Gerçek olmaktan çok bir umut gibi denizin üstünde parlayanı gören, ağaçlara, gökyüzüne bakan, gördüklerini hayatın simgeledikleriyle birleştiren Harry, Liam’a anlattıklarını bize de duyuruyor. Biraz yavaşla diyor, izle, izledikçe öğren, gözlemlediklerin yaşama sevincin, nefesin ve ritmin olsun. Şikayet ettiklerin, yapmak zorunda hissettiklerin, başarmakla yükümlü oldukların hayatın tutkusu değil. Amaç gördüklerin, mükemmelleştirerek ulaşmaya çalıştıkların hesaplayabileceğin mutluluklar. Hayat yarış çizgisi değil ki arkana bakmadan, durmadan, dinlenmeden koşasın. Hakiki ve kalıcı olan, bir kenara attığın küçücük detaylar; dünyevi gördüklerinin dışında kalanlar, minik bir kutuya sığan fotoğraflar, her akşam rüyanda görmeyi umut ettiğin kısacık ânlar, bir külahın ucunda erimeden tadına varacağın sevinçler, gülümseyerek hatırlayacağın arkadaşlar, bir yerlerde kulağına çalınan şarkılar, bütün dünyaymış gibi olan kalabalığın arasından görülen güneş, ağaçlar, gökyüzü… Aklın ve ruhun seni ifade eden ve anlatan; öyleyse kendini suçlamadan, yargılamadan, öz benliğini kirletmeden ilerle. Katılacağın her yarış gördüklerin, deneyimlediklerin ve öğrendiklerinle seni arındıran, büyüten, ilerleten olsun. Her düştüğünde elinden tutacağın, koruyacağın, olgunlaştıracağın kendinsin, sensin!

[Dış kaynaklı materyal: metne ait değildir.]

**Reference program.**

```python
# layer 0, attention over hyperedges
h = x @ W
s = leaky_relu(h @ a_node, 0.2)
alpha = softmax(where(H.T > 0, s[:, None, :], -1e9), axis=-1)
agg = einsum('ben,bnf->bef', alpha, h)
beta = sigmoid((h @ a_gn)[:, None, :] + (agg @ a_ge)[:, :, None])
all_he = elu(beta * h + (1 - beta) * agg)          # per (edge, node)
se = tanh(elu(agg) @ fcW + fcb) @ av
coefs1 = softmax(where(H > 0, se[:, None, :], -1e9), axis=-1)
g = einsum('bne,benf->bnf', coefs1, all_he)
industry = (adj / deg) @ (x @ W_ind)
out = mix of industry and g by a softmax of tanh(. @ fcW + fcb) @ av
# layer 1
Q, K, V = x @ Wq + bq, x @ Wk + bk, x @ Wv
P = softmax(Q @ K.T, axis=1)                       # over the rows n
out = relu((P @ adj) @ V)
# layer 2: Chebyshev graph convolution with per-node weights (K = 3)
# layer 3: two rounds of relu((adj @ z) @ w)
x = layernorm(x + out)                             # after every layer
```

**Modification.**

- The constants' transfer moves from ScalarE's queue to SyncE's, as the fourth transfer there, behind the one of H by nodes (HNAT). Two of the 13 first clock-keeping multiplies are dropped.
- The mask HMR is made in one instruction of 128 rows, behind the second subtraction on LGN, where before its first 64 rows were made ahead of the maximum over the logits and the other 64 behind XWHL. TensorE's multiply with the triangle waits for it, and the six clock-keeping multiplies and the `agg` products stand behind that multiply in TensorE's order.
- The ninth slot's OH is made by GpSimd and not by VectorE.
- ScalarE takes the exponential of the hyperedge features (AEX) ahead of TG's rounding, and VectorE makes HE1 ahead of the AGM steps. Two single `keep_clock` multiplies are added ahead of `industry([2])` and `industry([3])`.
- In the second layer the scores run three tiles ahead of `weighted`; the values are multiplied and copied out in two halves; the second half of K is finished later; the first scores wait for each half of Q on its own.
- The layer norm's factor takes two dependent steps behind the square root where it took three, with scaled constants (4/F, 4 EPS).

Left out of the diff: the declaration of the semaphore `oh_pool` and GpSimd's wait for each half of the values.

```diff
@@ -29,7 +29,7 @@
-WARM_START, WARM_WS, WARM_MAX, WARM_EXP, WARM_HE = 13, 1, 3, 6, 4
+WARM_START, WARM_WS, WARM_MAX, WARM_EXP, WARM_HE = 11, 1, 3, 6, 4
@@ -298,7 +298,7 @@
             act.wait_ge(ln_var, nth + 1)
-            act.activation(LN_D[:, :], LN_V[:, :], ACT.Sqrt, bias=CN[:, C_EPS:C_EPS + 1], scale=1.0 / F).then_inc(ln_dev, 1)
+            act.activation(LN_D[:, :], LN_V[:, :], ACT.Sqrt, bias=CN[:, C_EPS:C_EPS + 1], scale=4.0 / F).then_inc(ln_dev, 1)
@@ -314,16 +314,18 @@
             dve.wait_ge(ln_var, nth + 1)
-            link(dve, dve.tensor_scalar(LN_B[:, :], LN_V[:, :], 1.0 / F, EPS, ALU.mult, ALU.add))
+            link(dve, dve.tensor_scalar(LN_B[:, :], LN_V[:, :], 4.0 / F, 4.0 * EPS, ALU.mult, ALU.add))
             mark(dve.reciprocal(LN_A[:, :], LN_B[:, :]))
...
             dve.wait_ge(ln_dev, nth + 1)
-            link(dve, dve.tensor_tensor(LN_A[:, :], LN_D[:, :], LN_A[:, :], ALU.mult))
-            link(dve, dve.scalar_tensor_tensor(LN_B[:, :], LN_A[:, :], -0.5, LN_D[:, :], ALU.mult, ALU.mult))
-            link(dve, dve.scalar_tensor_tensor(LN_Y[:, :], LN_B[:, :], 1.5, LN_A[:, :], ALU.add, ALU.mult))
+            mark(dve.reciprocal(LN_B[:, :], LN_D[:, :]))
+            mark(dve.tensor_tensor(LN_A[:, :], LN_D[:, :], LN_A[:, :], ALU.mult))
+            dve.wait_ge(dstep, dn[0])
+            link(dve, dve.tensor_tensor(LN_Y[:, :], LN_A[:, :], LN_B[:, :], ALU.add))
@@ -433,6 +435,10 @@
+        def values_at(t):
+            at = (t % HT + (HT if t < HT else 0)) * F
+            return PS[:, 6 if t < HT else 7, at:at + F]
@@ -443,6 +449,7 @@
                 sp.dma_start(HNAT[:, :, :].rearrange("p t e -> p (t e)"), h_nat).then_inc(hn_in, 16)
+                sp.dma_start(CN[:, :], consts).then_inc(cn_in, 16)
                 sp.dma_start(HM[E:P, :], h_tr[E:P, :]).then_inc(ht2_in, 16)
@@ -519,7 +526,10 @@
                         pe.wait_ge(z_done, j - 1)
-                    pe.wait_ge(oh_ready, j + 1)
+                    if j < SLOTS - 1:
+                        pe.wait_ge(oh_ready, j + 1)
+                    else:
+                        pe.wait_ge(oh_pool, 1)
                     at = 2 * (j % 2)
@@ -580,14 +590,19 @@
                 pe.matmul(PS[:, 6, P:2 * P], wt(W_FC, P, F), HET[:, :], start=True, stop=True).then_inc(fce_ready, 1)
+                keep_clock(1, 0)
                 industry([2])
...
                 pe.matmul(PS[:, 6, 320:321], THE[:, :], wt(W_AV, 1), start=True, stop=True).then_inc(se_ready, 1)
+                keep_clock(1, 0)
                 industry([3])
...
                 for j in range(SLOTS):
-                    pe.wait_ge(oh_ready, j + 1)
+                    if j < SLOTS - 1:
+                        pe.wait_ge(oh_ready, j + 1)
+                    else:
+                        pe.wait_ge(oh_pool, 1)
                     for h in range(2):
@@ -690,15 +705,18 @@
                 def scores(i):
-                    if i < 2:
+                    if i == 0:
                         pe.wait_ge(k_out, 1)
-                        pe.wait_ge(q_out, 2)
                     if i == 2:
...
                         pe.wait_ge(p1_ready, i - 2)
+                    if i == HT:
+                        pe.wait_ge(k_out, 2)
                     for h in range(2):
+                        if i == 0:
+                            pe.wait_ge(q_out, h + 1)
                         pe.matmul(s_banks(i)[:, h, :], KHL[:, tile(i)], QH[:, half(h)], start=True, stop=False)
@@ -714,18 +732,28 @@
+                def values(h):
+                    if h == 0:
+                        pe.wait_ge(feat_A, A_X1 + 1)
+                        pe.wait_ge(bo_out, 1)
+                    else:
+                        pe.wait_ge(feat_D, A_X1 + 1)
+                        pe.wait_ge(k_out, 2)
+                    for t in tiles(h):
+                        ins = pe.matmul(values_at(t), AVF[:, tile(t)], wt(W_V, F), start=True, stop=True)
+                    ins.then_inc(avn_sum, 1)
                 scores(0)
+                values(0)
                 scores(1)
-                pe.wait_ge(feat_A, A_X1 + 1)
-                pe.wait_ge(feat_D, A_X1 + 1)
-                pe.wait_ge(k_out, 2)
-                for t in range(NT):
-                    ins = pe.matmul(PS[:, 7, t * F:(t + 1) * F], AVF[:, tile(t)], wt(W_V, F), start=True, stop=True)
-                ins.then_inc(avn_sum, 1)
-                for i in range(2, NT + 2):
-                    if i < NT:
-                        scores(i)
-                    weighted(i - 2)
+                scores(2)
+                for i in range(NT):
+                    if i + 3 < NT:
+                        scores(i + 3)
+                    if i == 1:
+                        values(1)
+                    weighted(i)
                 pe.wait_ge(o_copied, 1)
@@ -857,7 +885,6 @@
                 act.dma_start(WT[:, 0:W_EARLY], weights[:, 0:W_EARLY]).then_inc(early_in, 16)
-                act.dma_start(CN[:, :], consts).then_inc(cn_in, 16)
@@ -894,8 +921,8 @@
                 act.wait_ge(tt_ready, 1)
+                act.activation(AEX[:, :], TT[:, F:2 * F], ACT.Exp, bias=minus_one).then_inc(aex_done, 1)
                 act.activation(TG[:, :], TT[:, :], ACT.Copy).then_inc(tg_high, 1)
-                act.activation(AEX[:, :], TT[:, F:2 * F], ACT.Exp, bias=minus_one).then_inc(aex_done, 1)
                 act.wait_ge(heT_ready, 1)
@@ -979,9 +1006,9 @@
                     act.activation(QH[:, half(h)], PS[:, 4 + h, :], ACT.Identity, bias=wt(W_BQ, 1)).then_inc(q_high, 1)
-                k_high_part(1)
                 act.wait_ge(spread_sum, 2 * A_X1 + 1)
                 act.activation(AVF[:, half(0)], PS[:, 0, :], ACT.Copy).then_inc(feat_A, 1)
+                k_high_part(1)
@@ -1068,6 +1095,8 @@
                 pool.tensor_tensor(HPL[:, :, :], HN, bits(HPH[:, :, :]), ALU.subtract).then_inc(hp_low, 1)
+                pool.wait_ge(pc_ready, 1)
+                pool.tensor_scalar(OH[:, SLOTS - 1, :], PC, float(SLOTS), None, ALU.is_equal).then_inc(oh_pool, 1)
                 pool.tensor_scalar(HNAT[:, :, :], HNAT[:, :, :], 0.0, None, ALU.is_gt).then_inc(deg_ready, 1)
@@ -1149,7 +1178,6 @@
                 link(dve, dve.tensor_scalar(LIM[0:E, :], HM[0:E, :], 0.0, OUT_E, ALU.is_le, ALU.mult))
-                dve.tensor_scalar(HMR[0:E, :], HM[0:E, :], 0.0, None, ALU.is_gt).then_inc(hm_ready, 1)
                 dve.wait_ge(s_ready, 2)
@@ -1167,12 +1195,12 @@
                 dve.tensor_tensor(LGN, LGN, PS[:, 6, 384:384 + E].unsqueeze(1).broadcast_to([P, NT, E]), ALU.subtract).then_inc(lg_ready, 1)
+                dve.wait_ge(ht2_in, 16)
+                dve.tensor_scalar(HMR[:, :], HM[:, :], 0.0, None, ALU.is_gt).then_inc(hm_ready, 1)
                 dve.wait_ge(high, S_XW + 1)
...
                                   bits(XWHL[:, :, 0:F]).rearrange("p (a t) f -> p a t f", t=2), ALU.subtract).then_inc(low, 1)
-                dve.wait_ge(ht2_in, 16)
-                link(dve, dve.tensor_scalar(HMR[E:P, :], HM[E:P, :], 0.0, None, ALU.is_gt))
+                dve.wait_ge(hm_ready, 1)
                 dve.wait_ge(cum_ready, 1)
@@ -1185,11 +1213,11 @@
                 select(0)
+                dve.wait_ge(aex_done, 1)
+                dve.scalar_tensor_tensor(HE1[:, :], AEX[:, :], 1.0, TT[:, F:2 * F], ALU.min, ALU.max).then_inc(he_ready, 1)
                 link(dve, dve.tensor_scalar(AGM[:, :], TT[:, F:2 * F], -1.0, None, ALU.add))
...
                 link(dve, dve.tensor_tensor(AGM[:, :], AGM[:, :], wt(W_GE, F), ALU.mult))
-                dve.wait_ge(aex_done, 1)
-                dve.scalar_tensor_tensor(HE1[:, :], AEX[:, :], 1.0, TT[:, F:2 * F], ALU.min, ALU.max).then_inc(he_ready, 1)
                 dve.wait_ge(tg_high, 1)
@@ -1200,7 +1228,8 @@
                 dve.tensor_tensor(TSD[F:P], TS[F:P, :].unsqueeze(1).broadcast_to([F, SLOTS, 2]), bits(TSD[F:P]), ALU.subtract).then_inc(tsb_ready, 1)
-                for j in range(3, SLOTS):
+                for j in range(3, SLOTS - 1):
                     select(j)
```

David Almond, Harry ile Liam’ın kısacık hikâyesini anlatırken biçim kaygısı gütmüyor. Anlatısının merkezine duyguları ifade edebilmeyi yerleştiriyor. Sembolleştirdikleri aracılığıyla yarattığı dünyada, doğal ve kendiliğinden, net ve dolayımsız şekilde, parçaları duygulanımlarla birleştirdiği bir bakış açısı sunuyor. Hayatla ölümü, yaşlılıkla çocukluğu insan denen varlığın temsil alanı olarak değil işaretlediklerine anlam vereceğimiz, bu işaretleri takip ederek öğrendiklerimizi içselleştireceğimiz yaşam uzamı olarak kurguluyor. Gelgelelim bu uzam, fotoğraflanan zamanların içinde büyüyor ve genişliyor. Dikte etmeden ve zorlamadan gerek çocuklar gerek yetişkinler için hayatla özdeşlik kuracakları, sanki bir şey anlatmıyormuş gibi hissettirip anlatısının zeminindeki derin kavrayışıyla deneyimle biçimlendirdiği ve çok şey anlattığı hayatın penceresini okurları için aralıyor.

“Görüyor musunuz,” diyor, “koşmaktan bahsetmek bile, koşmak kadar güçsüz düşürüyor artık insanı işte böyle.” Gülümsüyor.

Funda Dörtkaş – edebiyathaber.net (29 Haziran 2018)

* Cioran, E.M. (2011), “Çürümenin Kitabı”, İstanbul, Metis Yayınları.